The Database Design Report
Sometimes you inherit a large database from somebody else, and you simply don’t see how it comes together. (OK, be honest. Sometimes you create a large database and still don’t understand how it’s put together.) While FileMaker’s point-and-click interface makes it easy to build databases, teasing things out later is a different story. You can look at a script, field, layout, table occurrence, or even an entire table in FileMaker Pro, and have no idea whether the database actually uses or needs it.
If you’ve shelled out for FileMaker Pro Advanced, however, you’ve got help. Its built-in internal analysis tool, the Database Design Report (affectionately called DDR), gives you an overview of your database, where you can easily see how database items are connected and other details, all in one place.
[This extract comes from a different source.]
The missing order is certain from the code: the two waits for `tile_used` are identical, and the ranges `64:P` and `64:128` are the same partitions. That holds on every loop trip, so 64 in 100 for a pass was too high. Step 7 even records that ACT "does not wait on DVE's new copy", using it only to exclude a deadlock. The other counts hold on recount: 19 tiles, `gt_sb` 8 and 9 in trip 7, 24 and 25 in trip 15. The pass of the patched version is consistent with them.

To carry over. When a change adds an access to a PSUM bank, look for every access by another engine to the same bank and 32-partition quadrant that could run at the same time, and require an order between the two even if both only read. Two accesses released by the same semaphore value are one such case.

You run the report, tell it what kinds of things you’re interested in, and FileMaker presents the information in a series of Web pages.
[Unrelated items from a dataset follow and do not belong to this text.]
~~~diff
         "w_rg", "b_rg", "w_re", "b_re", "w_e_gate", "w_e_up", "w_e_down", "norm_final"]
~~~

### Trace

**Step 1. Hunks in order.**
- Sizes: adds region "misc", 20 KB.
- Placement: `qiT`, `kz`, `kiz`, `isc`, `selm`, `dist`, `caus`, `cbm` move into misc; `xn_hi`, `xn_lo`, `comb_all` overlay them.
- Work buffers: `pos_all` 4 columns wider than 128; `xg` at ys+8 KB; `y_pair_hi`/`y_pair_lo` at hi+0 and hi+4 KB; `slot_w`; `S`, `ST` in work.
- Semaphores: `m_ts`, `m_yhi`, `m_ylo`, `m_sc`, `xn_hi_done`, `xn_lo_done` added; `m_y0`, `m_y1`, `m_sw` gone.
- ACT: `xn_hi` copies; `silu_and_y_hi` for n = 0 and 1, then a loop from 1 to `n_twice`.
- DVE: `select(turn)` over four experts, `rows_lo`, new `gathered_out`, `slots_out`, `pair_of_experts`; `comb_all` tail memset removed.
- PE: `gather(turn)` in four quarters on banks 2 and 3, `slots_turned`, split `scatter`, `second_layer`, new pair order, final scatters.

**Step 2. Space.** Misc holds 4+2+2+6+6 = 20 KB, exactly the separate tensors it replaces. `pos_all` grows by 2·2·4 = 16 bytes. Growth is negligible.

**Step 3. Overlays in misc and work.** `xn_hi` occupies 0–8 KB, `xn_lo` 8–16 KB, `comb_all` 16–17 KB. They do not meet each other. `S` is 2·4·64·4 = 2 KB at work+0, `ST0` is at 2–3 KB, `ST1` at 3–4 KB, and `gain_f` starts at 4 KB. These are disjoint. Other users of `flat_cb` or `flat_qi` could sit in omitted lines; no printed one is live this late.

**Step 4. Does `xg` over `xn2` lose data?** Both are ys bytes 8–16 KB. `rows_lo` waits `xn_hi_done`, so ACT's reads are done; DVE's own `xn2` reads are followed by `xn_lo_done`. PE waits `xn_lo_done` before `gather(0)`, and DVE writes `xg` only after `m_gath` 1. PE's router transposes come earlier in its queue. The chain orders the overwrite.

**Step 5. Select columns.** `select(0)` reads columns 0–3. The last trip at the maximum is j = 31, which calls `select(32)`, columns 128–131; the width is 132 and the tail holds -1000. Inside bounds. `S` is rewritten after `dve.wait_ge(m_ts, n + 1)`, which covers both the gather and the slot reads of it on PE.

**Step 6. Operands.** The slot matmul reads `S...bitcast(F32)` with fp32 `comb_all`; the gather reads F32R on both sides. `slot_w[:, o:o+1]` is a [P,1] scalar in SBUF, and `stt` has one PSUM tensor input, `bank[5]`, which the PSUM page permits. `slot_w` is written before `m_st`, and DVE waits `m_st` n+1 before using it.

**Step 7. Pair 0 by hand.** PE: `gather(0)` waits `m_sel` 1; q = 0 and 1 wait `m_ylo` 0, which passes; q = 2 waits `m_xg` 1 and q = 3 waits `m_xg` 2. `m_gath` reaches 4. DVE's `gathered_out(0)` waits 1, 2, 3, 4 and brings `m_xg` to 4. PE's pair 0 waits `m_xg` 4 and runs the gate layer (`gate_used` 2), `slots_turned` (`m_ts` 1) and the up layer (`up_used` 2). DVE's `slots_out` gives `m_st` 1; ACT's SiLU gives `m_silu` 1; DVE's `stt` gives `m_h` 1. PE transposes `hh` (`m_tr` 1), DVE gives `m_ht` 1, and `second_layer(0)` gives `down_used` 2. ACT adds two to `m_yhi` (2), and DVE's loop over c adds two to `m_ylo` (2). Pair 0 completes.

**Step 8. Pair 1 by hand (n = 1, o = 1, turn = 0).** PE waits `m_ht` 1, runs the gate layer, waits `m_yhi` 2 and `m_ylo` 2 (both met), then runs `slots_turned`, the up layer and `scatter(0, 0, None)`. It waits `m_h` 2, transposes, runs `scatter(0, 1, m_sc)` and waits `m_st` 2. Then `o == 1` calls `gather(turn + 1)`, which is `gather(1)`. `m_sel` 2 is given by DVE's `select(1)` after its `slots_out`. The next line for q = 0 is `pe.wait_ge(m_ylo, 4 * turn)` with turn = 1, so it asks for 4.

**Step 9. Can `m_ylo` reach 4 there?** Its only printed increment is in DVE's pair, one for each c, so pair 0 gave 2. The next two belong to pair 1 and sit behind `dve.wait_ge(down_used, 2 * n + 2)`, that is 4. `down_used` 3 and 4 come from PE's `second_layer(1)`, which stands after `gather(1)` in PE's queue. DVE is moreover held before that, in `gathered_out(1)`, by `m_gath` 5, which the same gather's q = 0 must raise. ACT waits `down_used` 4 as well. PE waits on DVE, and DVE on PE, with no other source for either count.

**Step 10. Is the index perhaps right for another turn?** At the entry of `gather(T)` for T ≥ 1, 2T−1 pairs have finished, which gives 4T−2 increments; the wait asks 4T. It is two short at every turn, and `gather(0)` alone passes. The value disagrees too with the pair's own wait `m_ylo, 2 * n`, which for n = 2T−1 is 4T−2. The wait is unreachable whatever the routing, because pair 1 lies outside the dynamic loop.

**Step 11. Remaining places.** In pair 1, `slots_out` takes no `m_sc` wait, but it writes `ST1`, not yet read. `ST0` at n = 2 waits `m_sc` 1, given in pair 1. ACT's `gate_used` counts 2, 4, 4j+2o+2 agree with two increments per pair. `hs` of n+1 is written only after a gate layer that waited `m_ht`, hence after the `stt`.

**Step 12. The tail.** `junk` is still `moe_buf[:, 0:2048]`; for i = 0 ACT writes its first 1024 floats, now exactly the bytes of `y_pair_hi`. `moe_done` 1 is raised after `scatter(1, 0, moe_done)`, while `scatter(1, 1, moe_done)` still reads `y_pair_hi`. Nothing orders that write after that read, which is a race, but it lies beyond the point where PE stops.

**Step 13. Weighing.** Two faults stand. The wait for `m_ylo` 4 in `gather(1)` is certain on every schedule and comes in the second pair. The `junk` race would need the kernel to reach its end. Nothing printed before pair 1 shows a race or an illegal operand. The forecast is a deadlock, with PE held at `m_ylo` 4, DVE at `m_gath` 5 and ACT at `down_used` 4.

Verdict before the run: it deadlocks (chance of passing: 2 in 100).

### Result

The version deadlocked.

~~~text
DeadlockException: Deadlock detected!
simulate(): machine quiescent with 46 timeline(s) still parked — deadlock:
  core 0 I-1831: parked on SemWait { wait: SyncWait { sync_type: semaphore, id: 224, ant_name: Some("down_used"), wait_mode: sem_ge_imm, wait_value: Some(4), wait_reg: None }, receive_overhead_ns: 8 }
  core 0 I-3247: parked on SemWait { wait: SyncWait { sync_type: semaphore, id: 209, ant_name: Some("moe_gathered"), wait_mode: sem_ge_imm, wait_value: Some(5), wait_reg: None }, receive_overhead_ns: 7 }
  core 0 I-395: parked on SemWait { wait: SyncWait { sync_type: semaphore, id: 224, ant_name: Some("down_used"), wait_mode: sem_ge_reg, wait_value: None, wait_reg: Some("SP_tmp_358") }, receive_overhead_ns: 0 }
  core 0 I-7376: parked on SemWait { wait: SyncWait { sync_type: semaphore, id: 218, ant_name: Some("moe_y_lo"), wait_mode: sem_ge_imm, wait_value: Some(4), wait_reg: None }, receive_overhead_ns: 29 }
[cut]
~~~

Unlike the reports discussed in Chapter 6, the DDR is a report about the structure of your database, not about the data inside. It tells you what tables and fields you have, which fields are used on each layout, and so on, but nothing about the information in your records and fields.
Generating the DDR
The Database Design Report window lets you tell FileMaker exactly what you want it to report on. You get to pick which files and table occurrences to include, what kinds of things you want to report on, and what format you want the report ...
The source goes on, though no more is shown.